Not that the NYSE has stood idly by during the tech revolution. In 1997, it opened a West Coast office to

woo companies from Nasdaq and to get acquainted with other listing prospects. The Big Board has no

current plans to close that office, exchange officials say. However, the pickings for listings are decidedly

slim.

"Nasdaq has dropped 67% in market value overall from its peak last March," observes Louis M.

Thompson Jr., president of the National Investor Relations Institute, the trade group for public company

IR officials. "Cisco Systems a year ago was an over $600 billion company, and today it's just over $100

billion. Obviously, it's not in danger of being delisted, but this gives you an idea of how dramatic the drop in

market value of a lot of these companies has been."

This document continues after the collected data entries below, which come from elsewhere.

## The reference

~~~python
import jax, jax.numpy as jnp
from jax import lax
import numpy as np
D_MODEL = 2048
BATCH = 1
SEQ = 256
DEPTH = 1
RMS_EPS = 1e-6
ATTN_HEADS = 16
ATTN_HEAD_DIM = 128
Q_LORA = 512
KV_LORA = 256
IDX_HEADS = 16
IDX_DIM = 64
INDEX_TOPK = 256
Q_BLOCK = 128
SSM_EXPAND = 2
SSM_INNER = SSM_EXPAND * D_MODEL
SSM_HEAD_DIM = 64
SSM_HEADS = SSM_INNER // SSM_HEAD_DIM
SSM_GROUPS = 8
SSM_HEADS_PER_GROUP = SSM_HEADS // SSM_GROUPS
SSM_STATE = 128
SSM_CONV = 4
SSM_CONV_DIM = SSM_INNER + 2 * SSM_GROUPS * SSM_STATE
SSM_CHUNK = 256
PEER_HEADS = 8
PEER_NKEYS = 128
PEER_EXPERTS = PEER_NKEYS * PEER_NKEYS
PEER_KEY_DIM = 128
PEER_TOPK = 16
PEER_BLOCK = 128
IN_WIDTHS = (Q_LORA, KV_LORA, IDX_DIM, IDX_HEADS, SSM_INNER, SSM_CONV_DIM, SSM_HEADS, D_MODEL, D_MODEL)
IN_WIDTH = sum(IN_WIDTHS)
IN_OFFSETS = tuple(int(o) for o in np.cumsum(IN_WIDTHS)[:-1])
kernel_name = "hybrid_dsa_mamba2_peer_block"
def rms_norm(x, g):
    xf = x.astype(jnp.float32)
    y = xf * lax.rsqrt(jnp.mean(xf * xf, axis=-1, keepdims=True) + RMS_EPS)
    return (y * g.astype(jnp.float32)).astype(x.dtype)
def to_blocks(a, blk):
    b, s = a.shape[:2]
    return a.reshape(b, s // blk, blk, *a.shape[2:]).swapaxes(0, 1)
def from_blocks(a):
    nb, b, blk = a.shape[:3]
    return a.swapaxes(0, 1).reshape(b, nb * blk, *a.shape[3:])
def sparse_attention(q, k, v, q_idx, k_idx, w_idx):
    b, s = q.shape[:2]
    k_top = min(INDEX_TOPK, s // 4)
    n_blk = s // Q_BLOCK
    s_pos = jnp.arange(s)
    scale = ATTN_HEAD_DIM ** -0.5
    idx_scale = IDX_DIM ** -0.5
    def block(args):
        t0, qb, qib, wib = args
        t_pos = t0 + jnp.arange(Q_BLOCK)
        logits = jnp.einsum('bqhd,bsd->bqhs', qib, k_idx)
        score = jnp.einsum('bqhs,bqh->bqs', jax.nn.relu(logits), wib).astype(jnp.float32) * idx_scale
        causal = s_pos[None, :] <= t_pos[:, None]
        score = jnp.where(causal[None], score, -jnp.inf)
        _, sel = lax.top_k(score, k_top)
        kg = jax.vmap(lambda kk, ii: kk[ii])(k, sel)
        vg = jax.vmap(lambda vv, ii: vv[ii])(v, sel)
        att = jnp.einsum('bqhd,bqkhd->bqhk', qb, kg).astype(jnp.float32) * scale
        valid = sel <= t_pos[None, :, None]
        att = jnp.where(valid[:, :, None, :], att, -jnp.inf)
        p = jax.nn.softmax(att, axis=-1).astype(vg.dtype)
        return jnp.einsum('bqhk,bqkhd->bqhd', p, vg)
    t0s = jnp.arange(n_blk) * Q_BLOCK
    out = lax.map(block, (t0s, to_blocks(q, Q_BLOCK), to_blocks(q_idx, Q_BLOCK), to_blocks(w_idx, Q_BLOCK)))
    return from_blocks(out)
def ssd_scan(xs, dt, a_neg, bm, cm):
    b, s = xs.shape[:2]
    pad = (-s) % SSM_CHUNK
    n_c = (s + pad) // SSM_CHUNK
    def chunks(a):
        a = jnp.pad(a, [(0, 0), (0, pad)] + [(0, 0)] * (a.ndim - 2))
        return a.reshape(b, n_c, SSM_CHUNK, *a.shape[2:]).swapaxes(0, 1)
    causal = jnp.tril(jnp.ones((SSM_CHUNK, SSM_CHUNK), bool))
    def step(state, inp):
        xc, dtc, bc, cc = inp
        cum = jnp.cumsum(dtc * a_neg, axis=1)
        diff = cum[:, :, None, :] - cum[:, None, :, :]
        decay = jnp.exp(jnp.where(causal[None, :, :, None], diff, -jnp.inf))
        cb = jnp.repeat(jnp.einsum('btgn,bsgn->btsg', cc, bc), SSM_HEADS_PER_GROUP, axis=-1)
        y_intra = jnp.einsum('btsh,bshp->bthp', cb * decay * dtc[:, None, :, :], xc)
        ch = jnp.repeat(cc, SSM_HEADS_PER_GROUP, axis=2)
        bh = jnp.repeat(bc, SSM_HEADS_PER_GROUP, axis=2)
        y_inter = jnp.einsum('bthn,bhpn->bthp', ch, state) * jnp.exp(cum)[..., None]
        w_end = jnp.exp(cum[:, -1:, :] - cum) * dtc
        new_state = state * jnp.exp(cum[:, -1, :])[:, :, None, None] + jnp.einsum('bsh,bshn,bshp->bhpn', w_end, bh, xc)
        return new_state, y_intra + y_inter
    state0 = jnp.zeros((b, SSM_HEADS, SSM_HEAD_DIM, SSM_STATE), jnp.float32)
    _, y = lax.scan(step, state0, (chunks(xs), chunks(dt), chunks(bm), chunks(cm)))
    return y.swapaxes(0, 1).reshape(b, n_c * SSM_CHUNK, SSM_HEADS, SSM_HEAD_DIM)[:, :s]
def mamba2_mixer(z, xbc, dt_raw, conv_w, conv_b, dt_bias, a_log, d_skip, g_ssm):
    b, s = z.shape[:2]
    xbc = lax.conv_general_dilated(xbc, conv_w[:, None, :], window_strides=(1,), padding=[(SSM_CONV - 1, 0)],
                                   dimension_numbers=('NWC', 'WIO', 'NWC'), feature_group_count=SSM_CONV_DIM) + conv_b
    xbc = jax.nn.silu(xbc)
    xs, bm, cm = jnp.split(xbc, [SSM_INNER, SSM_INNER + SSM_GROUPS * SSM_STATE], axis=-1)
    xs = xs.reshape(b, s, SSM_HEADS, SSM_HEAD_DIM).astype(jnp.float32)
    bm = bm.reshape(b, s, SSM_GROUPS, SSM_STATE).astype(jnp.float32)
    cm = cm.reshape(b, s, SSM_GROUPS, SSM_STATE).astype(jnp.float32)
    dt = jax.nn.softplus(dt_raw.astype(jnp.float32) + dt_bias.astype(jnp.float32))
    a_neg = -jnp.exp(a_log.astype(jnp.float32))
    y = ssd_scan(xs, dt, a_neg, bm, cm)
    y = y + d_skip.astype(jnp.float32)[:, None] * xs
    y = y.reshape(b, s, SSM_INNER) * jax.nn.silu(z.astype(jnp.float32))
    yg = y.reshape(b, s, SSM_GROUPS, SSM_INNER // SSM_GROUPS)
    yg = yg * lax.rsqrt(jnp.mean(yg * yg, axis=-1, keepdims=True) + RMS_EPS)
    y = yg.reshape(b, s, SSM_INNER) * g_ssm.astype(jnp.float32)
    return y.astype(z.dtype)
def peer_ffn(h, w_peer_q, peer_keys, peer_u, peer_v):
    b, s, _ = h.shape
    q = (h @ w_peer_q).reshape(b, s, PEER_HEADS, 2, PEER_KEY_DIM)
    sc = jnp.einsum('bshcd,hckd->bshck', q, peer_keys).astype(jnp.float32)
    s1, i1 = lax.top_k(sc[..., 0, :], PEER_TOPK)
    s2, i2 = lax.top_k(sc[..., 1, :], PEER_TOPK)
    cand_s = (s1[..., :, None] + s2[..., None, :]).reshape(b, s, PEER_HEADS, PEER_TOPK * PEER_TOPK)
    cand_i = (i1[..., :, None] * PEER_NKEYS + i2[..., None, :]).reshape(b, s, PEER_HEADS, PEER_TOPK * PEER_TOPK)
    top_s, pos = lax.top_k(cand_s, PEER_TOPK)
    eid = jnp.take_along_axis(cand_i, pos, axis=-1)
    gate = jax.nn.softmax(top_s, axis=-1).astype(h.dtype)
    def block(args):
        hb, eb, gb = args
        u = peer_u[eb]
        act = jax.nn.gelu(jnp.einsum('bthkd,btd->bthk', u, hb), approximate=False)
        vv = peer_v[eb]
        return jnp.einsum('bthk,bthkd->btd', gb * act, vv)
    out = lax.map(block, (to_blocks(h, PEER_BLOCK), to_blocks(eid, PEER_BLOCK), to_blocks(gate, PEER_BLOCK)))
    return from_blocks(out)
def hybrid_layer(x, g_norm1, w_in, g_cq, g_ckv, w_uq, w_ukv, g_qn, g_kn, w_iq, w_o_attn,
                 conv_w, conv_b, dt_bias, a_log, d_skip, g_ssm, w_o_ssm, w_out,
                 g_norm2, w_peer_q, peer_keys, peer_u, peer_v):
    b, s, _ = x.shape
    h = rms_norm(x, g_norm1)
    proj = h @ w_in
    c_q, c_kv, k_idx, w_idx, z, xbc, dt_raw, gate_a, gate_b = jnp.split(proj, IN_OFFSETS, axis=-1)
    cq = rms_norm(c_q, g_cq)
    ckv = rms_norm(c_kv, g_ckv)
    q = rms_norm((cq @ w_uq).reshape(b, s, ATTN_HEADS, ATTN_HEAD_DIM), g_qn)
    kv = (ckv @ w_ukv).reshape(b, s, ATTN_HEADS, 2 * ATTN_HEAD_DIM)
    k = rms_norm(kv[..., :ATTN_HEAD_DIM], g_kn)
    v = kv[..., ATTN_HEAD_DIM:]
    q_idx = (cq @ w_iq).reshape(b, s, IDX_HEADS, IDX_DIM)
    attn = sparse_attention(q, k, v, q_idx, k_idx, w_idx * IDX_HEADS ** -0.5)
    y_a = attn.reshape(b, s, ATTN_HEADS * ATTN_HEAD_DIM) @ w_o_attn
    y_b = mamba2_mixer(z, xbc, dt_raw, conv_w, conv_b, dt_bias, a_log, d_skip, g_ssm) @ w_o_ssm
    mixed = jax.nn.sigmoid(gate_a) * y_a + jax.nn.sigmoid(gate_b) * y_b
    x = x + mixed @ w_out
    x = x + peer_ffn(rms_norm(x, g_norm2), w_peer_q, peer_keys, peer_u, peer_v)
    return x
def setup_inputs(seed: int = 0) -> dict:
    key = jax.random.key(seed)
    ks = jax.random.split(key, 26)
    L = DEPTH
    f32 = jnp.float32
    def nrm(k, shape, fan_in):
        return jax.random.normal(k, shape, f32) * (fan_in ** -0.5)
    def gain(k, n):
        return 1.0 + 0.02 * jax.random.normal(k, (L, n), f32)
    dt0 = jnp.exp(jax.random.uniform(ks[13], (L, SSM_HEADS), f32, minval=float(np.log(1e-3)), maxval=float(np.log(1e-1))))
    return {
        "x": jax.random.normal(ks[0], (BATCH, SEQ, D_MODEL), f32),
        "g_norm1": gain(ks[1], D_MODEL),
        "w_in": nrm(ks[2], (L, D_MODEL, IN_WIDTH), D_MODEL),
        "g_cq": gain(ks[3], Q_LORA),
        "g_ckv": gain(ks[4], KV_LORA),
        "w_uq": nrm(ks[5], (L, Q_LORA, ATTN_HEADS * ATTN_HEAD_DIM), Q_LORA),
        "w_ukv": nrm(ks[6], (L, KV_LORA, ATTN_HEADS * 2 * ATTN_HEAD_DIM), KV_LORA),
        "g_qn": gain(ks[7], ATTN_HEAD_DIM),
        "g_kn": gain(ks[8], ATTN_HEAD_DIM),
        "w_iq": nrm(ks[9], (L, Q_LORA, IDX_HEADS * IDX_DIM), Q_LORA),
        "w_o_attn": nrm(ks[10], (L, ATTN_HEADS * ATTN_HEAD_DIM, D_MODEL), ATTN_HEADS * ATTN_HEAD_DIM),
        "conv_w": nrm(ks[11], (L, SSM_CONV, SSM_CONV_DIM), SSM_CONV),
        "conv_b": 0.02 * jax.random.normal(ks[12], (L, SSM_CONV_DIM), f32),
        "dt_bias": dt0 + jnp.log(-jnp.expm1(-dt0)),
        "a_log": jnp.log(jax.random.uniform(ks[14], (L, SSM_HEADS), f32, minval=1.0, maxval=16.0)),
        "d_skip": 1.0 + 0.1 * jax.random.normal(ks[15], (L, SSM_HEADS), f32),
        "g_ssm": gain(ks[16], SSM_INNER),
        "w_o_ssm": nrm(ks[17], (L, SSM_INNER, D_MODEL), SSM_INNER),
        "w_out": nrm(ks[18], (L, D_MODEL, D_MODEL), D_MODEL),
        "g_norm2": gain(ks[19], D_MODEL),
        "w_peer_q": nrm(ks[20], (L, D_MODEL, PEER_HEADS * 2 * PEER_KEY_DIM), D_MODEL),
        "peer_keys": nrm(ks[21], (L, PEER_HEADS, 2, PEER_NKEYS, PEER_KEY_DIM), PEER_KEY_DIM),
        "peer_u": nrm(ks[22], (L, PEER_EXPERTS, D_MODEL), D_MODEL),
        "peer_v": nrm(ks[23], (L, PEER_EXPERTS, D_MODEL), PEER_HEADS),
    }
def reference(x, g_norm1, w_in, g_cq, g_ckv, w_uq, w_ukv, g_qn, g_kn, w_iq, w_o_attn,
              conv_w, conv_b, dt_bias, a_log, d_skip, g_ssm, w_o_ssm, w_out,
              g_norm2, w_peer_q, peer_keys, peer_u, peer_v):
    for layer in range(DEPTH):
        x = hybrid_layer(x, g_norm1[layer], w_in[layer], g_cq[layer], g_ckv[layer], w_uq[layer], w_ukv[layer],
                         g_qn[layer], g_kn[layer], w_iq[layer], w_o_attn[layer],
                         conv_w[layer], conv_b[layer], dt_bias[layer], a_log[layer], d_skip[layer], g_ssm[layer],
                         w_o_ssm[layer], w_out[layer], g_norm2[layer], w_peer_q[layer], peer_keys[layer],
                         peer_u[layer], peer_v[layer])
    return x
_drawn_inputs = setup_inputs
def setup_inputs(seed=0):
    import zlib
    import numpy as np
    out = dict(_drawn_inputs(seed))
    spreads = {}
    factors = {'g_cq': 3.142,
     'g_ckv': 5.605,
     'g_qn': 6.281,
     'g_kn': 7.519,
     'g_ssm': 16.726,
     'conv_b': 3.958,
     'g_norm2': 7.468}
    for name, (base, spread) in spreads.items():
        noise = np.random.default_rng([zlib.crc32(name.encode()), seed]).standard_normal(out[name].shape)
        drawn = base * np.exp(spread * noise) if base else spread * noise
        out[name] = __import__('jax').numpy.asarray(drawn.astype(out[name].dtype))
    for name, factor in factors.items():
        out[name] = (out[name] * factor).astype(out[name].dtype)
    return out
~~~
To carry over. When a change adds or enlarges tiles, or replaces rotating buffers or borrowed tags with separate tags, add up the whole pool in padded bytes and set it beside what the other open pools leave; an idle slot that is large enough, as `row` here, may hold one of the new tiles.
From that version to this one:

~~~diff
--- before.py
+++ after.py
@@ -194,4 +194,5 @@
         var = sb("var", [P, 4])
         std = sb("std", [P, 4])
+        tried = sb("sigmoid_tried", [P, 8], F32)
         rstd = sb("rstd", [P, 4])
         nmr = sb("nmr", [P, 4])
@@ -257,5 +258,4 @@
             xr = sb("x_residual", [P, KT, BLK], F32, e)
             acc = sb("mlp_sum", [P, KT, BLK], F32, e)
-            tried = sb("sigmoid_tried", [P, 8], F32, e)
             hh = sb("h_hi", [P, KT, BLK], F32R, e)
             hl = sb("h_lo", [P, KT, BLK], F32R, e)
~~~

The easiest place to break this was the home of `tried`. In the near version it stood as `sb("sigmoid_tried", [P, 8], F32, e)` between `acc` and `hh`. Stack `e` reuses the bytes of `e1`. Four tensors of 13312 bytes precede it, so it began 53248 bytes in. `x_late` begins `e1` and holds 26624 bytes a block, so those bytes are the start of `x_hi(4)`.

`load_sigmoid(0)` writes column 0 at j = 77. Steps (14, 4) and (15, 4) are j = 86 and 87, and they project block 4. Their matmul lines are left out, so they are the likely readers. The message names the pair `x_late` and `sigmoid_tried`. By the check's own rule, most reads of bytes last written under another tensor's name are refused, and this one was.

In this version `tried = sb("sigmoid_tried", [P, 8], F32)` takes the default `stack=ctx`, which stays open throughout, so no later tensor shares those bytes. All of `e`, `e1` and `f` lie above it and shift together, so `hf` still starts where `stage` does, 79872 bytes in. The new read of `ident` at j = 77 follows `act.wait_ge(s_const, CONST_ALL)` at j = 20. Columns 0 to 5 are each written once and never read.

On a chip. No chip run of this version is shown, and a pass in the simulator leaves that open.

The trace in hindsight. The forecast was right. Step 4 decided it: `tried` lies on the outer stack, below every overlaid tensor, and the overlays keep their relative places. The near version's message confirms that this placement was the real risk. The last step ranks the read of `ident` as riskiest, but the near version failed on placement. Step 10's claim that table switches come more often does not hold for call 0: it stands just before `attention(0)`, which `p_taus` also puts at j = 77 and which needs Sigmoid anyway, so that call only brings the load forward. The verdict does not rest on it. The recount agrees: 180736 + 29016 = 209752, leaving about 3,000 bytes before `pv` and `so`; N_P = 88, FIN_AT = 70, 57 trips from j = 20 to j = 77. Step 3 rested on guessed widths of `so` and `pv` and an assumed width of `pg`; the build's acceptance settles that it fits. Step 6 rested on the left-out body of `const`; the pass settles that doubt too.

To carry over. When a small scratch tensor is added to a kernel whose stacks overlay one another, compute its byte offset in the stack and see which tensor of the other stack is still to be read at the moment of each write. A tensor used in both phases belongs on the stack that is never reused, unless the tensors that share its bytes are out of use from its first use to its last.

Exchanges, meantime, have their fingers crossed. They certainly don't want to force out companies, but they

also need to maintain regulatory and reputational standards. Few expect them to dilute their listing

requirements.

"Are the exchanges going to cut corners and risk their long-term reputations?" asks NYU's White. "The

temptation is always there, but my guess is they won't. They're under a lot of scrutiny and in tremendous

competition. They won't risk having the SEC or the Congress come down on them."